Каждый день я внимательно осматриваю тодовскую внешность перед зеркалом — а он, кажется, совершенно не замечает улучшений. Так, словно ему не с чем сравнивать. Мне хочется щелкнуть каблуками, сжать кулак: Йес-с! Почему люди не становятся счастливее просто от сравнительно хорошего самочувствия? Почему мы не тискаем друг друга все время в объятиях, восклицая: «Как оно, а?»
Соответственно, после множества фальстартов, после многих часов барахтанья в хмуром море помех, извинений и промахов мы, Тод и я, наконец-то вставили Айрин. Она проявила бездну такта и не стала никак заострять внимание на этом великом достижении. Тод тоже исполнил свою роль мастерски: всего-то день возни. Но я был в экстазе. Меня просто распирало от гордости. Конечно, я, как обычно, слишком много переживал. Сейчас уже чуть-чуть успокоился. Теперь я просто самодоволен и напыщен. Это любовь. Это жизнь. Трюк, фокус: оказывается, все так просто. Где жизнь, там и любовь. Это же так естественно.

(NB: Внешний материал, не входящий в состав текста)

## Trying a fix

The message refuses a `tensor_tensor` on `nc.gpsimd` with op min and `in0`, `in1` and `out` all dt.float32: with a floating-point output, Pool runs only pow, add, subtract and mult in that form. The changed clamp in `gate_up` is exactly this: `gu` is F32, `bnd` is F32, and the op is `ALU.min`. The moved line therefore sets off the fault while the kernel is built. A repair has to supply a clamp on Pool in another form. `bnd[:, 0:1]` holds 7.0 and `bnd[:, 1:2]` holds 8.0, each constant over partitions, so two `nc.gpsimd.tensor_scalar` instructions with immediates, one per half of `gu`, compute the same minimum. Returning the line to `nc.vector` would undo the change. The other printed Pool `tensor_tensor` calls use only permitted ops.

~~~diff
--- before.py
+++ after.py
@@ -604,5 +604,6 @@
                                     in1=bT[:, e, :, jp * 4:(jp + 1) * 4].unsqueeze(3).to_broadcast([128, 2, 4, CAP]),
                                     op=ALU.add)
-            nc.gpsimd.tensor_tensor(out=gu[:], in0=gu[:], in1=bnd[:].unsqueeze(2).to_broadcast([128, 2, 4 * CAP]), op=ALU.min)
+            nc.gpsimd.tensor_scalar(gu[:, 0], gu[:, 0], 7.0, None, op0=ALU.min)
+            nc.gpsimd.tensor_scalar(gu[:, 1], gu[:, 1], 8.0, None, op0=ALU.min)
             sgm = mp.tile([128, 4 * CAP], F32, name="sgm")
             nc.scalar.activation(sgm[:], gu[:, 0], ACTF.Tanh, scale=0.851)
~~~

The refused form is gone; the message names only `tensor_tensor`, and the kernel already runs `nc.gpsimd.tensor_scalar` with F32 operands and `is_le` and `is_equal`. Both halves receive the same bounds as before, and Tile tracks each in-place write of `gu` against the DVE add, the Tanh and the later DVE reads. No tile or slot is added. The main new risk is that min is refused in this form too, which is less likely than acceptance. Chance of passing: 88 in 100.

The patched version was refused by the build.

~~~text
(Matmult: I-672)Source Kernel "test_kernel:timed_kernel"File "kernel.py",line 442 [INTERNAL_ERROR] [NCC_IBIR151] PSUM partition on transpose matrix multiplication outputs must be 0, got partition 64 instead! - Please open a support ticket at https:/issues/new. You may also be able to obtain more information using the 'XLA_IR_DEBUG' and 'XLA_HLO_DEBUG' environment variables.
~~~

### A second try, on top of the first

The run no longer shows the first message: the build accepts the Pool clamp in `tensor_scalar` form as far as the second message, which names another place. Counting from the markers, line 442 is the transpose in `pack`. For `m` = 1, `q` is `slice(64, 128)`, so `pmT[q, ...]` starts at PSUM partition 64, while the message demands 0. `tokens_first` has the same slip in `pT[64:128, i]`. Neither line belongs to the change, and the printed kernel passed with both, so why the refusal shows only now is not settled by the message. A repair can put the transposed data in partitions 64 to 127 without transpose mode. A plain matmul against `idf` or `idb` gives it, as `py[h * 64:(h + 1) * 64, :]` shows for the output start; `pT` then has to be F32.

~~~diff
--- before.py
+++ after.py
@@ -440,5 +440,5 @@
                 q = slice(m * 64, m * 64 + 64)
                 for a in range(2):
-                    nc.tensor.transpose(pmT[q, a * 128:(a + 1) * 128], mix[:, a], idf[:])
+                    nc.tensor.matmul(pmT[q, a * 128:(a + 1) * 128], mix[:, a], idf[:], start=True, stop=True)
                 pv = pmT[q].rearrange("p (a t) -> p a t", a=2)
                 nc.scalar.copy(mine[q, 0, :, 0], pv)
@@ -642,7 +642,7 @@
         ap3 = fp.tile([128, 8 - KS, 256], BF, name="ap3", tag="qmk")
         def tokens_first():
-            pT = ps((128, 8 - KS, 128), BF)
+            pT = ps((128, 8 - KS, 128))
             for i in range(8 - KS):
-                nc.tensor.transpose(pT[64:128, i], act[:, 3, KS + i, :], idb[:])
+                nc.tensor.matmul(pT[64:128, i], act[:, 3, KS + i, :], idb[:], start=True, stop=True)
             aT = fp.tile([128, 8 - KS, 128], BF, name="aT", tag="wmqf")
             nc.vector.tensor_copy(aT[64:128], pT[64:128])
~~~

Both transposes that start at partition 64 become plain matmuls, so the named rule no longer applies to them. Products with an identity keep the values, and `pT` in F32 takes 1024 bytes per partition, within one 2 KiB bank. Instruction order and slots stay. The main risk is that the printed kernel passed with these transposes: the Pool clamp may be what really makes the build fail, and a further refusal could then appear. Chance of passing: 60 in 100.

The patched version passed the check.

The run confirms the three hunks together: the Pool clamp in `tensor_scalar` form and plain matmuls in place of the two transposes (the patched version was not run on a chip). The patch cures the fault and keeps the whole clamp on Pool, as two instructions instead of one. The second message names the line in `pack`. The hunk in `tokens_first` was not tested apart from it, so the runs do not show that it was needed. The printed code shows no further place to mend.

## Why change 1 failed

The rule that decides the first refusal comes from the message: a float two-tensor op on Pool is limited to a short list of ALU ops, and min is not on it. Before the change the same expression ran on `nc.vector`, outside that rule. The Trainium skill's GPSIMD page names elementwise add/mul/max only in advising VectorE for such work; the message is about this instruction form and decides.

Возвышенная любовь приводит — по крайней мере, мне так кажется (я становлюсь все более осторожным в вопросах причины и следствия) — к возрастанию моей роли в АМС. Я говорю «роли», так как медицина вовлекает вас в некий общекультурный спектакль: жесты, ритмичные взмахи, властные телодвижения. Это в порядке вещей. Обществу это нравится. Я уступил уютную комнатку на задах более пожилому коллеге и теперь кручусь главным образом в смотровых кабинетах. Теперь я занимаюсь не только стариками. Женщинами и детьми тоже. Даже младенцами. Как будто нельзя было обойтись без младенцев. Вообще Тод, по-моему, не так боится их здесь, как дома (дома, в пижаме, устало шаркая шлепанцами). Младенцев приносят или привозят, и они неплохо себя чувствуют, ты смотришь на них и говоришь что-нибудь вроде: «Этот паренек в полном порядке». И каждый раз страшно ошибаешься. Постоянно. Через день-два малыш вернется с покрасневшим ухом или заходясь от крупа. И ты палец о палец не ударишь, чтобы ему помочь. Наверное, главная задача при этом — сохранять достоинство, продолжая заниматься своим делом.
Кроме того, бывают случаи, когда человеческая плоть странным образом сочетается с рукотворным стеклом и металлом. Ну и кровь, конечно, хлещет. Вот тут уж меня действительно рвать тянет, но до настоящих ужасов дело не доходит, потому что, как говорят мои коллеги, наш уровень в медицине и биологии — мелкая штопка и латание: серьезные случаи мы получаем в большой спешке из городских больниц и в свою очередь стараемся как можно быстрее от них избавиться. Так что увечные и искалеченные здесь не задерживаются. Да, мы тут, на Шестом шоссе, в АМС, неплохо устроились. Неудивительно, что люди иногда начинают прямо с жалобы по инстанциям или даже судебной повестки. Что до вызовов на дом, то мы отказываем по телефону, даже не выслушав просьбы, — до того, как в трубке прозвучат материнский страх и детский плач. Мы говорим, что это не наш профиль. Если хотите, чтобы вас изуродовали, загляните к нам сами. Цены у нас доступные. И много времени это не займет.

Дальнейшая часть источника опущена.